我跪在六哥的灵前点了香纸,看着六哥的遗像,又觉得回到了过去,六哥还是微微对我笑着,和我说着话。

村里在外地的青年人赶不回来,执事的就安排村里不多的几个人办丧事,修坟地,搭棚,接待前来祭奠的客人,每一个细节都不能落下。

我和赶回去的堂弟负责修坟地,选在六哥家的一块田地里。

开春的田地开始苏醒,我和堂弟一锨一锨的掏着土,心里酸楚不已,年轻的六哥,应该还有那么多未了的身后事,就要归于尘归于土。

如果有来生,会不会把生命看重一点,你还有年迈的父母需要养老送终,还有两个孩子尚未成家,你这一走,让白发人送黑发人,情何以堪?你让中年的妻子负累重不可言且有度日如年。还有两个孩子,他们的好日子还没起步,你都没看上一眼,就这么走了。

那些周末,你总坚持忙完工作才肯骑着摩托穿着厚厚的大衣一路从远处赶回家。平时你总以为自己年轻,即使重感冒也觉得扛一扛就过去了,哪怕这次这么大的病,你依然觉得就是普通的心急气闷,缓缓就好了。可哪知小恙成大疾。

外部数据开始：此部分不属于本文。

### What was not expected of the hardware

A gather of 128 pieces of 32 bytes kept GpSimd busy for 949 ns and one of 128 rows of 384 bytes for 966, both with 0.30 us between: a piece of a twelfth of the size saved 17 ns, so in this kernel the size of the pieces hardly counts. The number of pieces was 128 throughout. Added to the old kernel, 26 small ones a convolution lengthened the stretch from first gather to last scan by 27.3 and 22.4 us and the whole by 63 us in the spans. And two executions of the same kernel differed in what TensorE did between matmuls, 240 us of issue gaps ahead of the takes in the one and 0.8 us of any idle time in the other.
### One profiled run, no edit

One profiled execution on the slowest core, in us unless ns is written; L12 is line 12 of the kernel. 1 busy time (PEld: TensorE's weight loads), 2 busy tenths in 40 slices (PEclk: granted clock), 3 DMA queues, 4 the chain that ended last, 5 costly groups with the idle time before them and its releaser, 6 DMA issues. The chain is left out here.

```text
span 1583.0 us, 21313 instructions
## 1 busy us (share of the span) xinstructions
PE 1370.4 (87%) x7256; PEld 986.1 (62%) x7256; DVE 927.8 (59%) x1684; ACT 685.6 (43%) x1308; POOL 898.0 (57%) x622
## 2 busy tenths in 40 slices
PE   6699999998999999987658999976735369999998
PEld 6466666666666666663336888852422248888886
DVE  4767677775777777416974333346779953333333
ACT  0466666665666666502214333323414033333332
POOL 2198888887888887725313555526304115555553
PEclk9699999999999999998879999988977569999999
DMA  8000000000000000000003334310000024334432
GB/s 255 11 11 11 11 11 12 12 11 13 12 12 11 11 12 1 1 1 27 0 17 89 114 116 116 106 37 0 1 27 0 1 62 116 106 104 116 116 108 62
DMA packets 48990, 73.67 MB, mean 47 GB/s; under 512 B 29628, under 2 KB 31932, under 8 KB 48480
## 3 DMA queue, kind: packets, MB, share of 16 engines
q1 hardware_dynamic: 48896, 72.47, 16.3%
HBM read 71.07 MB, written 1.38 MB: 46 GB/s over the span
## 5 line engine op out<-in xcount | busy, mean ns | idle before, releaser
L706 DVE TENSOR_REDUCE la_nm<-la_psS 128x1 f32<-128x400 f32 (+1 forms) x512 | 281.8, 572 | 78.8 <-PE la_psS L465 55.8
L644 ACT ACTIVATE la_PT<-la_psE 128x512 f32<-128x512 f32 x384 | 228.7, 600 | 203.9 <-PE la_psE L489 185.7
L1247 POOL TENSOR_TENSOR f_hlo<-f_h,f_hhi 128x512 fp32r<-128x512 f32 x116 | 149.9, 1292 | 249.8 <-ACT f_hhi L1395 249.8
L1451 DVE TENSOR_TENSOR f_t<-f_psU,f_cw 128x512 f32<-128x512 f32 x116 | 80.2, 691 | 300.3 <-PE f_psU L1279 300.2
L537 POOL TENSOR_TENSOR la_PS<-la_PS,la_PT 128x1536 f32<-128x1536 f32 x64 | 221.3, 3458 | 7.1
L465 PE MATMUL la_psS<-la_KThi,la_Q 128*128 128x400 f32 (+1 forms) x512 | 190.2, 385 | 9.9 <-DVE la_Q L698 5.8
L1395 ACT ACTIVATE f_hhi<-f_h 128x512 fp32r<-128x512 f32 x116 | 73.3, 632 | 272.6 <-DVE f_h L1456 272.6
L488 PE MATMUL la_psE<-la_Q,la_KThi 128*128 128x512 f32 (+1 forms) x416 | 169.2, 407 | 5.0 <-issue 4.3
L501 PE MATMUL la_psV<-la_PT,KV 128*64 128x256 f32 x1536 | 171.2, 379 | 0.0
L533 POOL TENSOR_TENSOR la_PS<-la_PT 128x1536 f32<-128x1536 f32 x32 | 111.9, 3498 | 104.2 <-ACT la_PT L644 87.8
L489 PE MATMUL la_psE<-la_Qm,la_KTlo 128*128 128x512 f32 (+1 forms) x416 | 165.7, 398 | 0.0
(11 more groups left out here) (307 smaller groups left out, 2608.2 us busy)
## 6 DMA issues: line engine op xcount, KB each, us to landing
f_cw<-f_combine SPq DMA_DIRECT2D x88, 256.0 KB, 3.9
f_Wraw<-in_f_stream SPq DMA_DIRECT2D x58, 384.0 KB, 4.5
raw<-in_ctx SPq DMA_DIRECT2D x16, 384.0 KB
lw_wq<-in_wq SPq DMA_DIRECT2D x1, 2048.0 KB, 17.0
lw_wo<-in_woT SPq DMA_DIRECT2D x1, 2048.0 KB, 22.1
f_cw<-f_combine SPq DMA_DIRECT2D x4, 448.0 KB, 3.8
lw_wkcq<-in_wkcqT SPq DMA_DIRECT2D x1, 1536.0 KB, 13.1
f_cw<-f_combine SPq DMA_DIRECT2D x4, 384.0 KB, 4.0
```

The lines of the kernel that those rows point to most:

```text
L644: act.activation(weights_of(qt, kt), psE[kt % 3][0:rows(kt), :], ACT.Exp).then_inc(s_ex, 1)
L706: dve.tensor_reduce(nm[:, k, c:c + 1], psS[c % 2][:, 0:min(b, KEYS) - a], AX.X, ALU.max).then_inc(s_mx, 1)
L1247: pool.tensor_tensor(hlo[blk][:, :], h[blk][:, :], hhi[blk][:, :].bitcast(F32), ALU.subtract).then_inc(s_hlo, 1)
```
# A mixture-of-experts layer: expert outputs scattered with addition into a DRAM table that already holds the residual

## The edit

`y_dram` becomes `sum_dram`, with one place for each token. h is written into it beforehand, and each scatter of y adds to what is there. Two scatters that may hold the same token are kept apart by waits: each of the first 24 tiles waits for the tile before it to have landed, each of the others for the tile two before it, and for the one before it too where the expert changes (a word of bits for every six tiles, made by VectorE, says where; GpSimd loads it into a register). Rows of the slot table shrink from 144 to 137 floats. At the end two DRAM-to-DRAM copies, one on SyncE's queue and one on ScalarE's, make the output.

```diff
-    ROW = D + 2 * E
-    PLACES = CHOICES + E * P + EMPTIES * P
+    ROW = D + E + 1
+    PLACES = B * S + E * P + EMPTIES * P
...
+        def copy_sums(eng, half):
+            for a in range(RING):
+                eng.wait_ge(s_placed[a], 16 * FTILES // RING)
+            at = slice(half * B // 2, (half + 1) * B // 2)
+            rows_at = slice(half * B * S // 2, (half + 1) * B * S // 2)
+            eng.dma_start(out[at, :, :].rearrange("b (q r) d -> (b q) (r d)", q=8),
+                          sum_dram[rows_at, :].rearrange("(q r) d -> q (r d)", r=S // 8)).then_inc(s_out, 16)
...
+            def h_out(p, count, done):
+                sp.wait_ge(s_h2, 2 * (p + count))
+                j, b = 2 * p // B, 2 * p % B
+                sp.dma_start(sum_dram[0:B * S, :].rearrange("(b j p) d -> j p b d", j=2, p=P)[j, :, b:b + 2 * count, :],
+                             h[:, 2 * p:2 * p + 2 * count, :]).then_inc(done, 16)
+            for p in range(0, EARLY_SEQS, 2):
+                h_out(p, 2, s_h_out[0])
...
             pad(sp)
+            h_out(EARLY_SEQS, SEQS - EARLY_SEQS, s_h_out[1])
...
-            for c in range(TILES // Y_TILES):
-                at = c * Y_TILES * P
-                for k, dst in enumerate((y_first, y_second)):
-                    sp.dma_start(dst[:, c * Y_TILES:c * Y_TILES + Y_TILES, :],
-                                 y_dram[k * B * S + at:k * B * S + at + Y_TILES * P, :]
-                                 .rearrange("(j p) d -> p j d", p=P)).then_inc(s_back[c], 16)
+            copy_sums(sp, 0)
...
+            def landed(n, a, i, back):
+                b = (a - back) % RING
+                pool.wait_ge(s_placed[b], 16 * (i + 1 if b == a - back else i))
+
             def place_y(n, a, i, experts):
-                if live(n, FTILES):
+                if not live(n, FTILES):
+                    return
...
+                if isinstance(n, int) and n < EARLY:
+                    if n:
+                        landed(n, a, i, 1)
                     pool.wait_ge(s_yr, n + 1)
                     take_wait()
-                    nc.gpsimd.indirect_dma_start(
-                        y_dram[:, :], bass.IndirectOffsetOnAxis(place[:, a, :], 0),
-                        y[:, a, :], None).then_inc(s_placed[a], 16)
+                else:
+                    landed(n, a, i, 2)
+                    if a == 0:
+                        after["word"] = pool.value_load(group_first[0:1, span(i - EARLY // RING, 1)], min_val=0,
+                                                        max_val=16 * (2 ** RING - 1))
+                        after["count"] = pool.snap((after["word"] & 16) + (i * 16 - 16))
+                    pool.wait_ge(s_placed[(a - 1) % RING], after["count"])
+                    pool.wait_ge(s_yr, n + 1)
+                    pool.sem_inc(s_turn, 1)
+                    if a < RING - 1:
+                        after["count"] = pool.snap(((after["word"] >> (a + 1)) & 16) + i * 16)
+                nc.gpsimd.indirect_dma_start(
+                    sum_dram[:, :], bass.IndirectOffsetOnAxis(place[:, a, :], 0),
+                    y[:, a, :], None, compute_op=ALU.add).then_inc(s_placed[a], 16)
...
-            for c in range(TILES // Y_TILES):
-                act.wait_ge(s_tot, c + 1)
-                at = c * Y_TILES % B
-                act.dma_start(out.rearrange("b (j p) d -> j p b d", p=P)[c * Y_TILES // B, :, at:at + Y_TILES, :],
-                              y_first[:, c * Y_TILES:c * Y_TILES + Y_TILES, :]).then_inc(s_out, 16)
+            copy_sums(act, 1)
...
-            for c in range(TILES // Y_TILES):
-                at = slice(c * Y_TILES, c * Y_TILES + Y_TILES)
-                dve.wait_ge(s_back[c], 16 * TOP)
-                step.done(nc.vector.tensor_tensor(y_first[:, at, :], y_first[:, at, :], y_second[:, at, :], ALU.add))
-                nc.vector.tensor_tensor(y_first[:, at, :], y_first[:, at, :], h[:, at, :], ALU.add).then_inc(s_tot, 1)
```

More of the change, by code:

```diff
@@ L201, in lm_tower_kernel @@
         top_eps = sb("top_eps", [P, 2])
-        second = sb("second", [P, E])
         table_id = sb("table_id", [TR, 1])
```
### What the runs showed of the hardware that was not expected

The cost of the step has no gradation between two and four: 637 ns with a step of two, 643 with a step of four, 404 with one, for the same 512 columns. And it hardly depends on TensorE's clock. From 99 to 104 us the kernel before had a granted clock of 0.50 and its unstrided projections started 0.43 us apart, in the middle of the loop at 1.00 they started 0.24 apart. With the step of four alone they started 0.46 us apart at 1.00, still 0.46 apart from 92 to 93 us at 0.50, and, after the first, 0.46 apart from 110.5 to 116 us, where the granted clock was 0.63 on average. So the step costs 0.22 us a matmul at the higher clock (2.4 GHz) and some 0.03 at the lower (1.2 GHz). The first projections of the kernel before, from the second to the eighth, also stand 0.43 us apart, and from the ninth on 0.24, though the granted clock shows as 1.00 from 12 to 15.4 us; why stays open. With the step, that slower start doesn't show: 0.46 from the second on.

这个地球没了你,它还照样每天运转不息,学校没了你,别处又会很快调来一个替补了空位。干嘛那么拼命。

我的傻六哥!

但这个家怎么缺的了你!

前来祭奠的有亲朋好友,更有大点的教育单位,派了人,送了花圈,排着队子,念着千篇一律的深情悼文。忽然心底无比悲哀,六哥生前,哪怕再怎么努力,恐怕也是名不见经传。

坐在修好的坟地边,我心里思绪万千,也许有一天,我们都要到地下去,但你怎么可以走的那么早。